Whenever a line in the entries below contains the string "then", copy that line.

• • • • •

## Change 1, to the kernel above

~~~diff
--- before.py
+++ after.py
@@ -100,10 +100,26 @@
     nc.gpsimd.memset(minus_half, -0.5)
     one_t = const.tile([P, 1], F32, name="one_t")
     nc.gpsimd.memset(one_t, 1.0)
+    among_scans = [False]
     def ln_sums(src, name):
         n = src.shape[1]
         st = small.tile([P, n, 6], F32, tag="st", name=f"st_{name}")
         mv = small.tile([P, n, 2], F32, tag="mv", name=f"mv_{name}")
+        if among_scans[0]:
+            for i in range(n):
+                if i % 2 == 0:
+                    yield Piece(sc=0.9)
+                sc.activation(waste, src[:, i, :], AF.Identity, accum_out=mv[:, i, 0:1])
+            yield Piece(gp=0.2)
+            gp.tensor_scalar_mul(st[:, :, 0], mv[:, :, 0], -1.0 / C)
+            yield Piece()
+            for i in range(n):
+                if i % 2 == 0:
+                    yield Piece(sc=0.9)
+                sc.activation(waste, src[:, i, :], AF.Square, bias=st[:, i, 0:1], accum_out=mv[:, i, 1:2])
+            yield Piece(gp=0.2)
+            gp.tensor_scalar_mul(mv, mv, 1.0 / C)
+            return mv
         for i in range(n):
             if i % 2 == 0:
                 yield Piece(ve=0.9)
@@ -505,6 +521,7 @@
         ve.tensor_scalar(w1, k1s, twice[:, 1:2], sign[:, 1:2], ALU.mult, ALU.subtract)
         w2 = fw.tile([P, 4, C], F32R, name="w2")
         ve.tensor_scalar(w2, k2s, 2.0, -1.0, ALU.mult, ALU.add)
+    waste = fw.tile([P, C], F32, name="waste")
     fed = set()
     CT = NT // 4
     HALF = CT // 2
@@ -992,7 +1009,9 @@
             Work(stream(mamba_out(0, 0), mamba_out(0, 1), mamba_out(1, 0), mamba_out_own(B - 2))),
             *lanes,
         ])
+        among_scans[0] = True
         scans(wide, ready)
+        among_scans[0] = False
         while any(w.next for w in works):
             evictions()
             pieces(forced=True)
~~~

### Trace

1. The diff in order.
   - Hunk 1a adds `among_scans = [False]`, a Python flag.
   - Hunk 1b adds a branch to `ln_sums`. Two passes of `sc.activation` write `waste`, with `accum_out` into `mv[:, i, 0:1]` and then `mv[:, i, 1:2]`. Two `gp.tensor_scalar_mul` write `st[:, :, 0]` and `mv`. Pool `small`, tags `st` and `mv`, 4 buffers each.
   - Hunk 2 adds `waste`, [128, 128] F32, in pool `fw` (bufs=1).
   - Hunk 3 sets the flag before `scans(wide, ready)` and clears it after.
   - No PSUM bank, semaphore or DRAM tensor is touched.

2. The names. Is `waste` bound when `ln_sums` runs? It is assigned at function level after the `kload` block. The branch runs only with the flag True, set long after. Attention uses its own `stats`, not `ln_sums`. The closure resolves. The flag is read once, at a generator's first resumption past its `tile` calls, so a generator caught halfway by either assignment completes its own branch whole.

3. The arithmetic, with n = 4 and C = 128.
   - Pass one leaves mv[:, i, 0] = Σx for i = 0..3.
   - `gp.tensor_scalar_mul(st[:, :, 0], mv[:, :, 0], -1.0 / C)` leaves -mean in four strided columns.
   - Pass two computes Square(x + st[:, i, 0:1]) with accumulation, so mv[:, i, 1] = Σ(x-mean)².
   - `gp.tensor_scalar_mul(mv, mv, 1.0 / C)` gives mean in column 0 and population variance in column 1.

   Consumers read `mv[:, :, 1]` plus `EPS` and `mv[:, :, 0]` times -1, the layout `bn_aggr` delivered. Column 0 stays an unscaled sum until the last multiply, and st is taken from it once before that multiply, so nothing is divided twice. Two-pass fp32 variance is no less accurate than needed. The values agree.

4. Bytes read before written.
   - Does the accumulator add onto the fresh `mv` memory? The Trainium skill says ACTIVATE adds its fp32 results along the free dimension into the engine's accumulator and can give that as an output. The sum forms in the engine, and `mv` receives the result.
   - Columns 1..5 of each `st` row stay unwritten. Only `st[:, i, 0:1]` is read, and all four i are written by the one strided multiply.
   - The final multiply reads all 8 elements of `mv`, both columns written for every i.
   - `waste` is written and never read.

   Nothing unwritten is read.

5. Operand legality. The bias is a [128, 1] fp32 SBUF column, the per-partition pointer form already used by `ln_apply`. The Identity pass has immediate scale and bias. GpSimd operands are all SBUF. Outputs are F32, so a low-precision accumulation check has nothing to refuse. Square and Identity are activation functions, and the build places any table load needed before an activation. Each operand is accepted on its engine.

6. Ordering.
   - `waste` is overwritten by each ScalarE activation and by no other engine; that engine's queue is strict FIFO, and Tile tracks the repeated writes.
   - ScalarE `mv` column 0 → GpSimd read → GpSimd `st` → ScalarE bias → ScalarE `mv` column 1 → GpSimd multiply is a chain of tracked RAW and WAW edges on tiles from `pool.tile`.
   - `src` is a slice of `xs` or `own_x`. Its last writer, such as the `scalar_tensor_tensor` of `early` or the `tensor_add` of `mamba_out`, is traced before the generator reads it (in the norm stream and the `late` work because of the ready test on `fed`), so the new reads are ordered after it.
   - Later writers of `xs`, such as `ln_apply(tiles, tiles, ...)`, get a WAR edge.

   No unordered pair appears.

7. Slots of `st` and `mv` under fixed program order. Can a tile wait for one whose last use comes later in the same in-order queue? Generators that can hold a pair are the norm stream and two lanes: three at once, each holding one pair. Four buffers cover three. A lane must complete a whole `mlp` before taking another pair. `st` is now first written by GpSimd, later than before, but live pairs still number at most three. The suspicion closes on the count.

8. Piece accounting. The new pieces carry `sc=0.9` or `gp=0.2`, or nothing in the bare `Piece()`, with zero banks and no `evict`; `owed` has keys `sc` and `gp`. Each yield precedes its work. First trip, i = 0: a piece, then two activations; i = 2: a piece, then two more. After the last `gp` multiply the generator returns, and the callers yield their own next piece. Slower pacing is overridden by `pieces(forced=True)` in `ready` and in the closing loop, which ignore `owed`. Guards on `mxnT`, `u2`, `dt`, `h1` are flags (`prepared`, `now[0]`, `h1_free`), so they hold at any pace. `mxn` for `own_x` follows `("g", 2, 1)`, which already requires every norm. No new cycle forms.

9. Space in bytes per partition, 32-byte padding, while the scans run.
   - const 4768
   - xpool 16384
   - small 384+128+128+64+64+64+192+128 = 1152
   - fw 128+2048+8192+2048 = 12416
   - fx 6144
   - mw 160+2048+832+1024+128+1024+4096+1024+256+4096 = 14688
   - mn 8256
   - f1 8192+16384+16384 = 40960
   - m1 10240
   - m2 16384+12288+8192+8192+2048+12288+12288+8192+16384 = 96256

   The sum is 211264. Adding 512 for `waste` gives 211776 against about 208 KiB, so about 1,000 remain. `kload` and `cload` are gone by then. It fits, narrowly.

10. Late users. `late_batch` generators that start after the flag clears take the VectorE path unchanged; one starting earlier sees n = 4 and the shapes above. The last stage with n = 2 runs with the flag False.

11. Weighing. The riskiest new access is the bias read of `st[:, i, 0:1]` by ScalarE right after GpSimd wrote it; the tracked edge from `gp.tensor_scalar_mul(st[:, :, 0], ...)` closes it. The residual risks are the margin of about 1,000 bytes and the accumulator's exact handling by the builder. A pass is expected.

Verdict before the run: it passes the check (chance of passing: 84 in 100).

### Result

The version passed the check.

• • • • •

* _Expected answer_
   - Hunk 1b adds a branch to `ln_sums`. Two passes of `sc.activation` write `waste`, with `accum_out` into `mv[:, i, 0:1]` and then `mv[:, i, 1:2]`. Two `gp.tensor_scalar_mul` write `st[:, :, 0]` and `mv`. Pool `small`, tags `st` and `mv`, 4 buffers each.
8. Piece accounting. The new pieces carry `sc=0.9` or `gp=0.2`, or nothing in the bare `Piece()`, with zero banks and no `evict`; `owed` has keys `sc` and `gp`. Each yield precedes its work. First trip, i = 0: a piece, then two activations; i = 2: a piece, then two more. After the last `gp` multiply the generator returns, and the callers yield their own next piece. Slower pacing is overridden by `pieces(forced=True)` in `ready` and in the closing loop, which ignore `owed`. Guards on `mxnT`, `u2`, `dt`, `h1` are flags (`prepared`, `now[0]`, `h1_free`), so they hold at any pace. `mxn` for `own_x` follows `("g", 2, 1)`, which already requires every norm. No new cycle forms.
   The sum is 211264. Adding 512 for `waste` gives 211776 against about 208 KiB, so about 1,000 remain. `kload` and `cload` are gone by then. It fits, narrowly.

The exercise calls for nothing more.